# Authority Information Access: As URLs de OCSP e CA Issuers

> A extensão AIA carrega dois tipos de ponteiro: onde perguntar se um certificado foi revogado (OCSP) e onde buscar o certificado do próprio emissor (CA Issuers). Para que serve cada um, por que são fáceis de confundir e o que o inspetor mostra.

Source: https://ronutz.com/pt-BR/learn/authority-information-access  
Updated: 2026-06-29  
Related tools: https://ronutz.com/pt-BR/tools/x509

---

## O que é o AIA

Authority Information Access é uma extensão de certificado, definida na RFC 5280, que informa a uma parte confiante onde encontrar serviços e dados relacionados à CA emissora. É uma lista de descrições de acesso, e cada uma associa um método de acesso (um OID que diz que tipo de ponteiro é esse) a uma localização (quase sempre uma URL HTTP). O inspetor X.509 extrai essas entradas e as mostra, porque juntas elas cobrem dois trabalhos bem diferentes que são fáceis de confundir.

## OCSP: onde perguntar sobre revogação

O primeiro método de acesso é o OCSP, o Online Certificate Status Protocol. Sua URL aponta para o respondedor OCSP da CA, um serviço que responde a uma pergunta simples sobre um certificado: válido, revogado ou desconhecido. Um cliente que quer checar revogação em tempo real pega a URL de OCSP desta extensão, envia o número de série do certificado a esse respondedor e lê a resposta assinada. Esta é a alternativa ao vivo a baixar uma CRL inteira, e é detalhada no [artigo de revogação](https://ronutz.com/pt-BR/learn/certificate-revocation). A fraqueza de consultar o respondedor diretamente, e a extensão que a reforça, são o tema do [OCSP Must-Staple](https://ronutz.com/pt-BR/learn/ocsp-must-staple).

## CA Issuers: onde buscar o certificado do emissor

O segundo método de acesso, CA Issuers, não tem a ver com revogação, e essa é a confusão comum. Sua URL aponta para uma cópia do certificado do próprio emissor. Ela existe para a construção da cadeia. Para verificar um certificado, um cliente precisa da cadeia completa até uma raiz confiável, mas um servidor mal configurado às vezes envia apenas a folha e omite os intermediários. Quando isso acontece, um cliente pode seguir a URL de CA Issuers para buscar o certificado do emissor que falta e continuar montando a cadeia. Esse comportamento é às vezes chamado de AIA chasing. É um mecanismo de recuperação para cadeias incompletas, não uma checagem de revogação.

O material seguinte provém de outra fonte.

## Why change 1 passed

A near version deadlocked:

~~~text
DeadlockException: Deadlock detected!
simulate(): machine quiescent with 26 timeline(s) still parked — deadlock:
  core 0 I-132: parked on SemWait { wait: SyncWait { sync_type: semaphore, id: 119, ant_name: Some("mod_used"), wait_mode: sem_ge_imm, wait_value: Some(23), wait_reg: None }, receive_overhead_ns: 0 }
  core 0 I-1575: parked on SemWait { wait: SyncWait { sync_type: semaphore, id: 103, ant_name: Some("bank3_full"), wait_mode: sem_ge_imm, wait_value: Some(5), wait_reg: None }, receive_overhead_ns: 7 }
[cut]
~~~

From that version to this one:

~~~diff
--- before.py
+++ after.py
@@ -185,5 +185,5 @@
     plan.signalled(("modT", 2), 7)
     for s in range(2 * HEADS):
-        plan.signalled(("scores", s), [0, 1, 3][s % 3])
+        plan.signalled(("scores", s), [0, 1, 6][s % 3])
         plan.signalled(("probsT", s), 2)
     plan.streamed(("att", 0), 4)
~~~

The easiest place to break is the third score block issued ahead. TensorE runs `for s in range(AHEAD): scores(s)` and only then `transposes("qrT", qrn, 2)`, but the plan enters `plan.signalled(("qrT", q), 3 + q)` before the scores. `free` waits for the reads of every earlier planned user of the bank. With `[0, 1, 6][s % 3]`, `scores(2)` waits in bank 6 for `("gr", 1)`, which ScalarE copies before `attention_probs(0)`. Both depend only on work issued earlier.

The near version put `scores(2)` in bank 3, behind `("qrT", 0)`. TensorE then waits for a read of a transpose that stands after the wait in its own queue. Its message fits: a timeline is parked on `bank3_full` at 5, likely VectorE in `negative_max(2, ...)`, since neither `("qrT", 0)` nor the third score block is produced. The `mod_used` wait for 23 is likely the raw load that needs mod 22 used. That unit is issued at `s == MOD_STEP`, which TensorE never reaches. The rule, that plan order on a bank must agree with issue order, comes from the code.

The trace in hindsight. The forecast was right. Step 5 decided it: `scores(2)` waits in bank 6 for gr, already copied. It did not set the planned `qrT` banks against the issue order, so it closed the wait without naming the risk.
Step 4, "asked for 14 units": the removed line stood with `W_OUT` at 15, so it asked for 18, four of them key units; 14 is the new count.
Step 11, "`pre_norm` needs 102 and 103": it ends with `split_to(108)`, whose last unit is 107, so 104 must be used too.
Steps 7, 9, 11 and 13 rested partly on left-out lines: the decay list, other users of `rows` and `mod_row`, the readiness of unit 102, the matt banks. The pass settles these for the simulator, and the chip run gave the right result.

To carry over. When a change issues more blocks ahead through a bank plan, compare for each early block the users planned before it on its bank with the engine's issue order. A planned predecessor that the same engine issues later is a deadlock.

## Por que a distinção importa

Ao ver as duas URLs no inspetor, é tentador lê-las como dois endpoints de revogação. Não são. A URL de OCSP é um serviço de revogação; a URL de CA Issuers é um lugar para baixar um certificado e assim completar a cadeia. Um certificado pode carregar uma, ambas ou nenhuma. Lê-las corretamente diz como um cliente checaria o status deste certificado e como ele se recuperaria se o seu servidor esquecesse de enviar o intermediário. Como sempre, o inspetor apenas lê esses ponteiros do certificado; ele nunca os contata.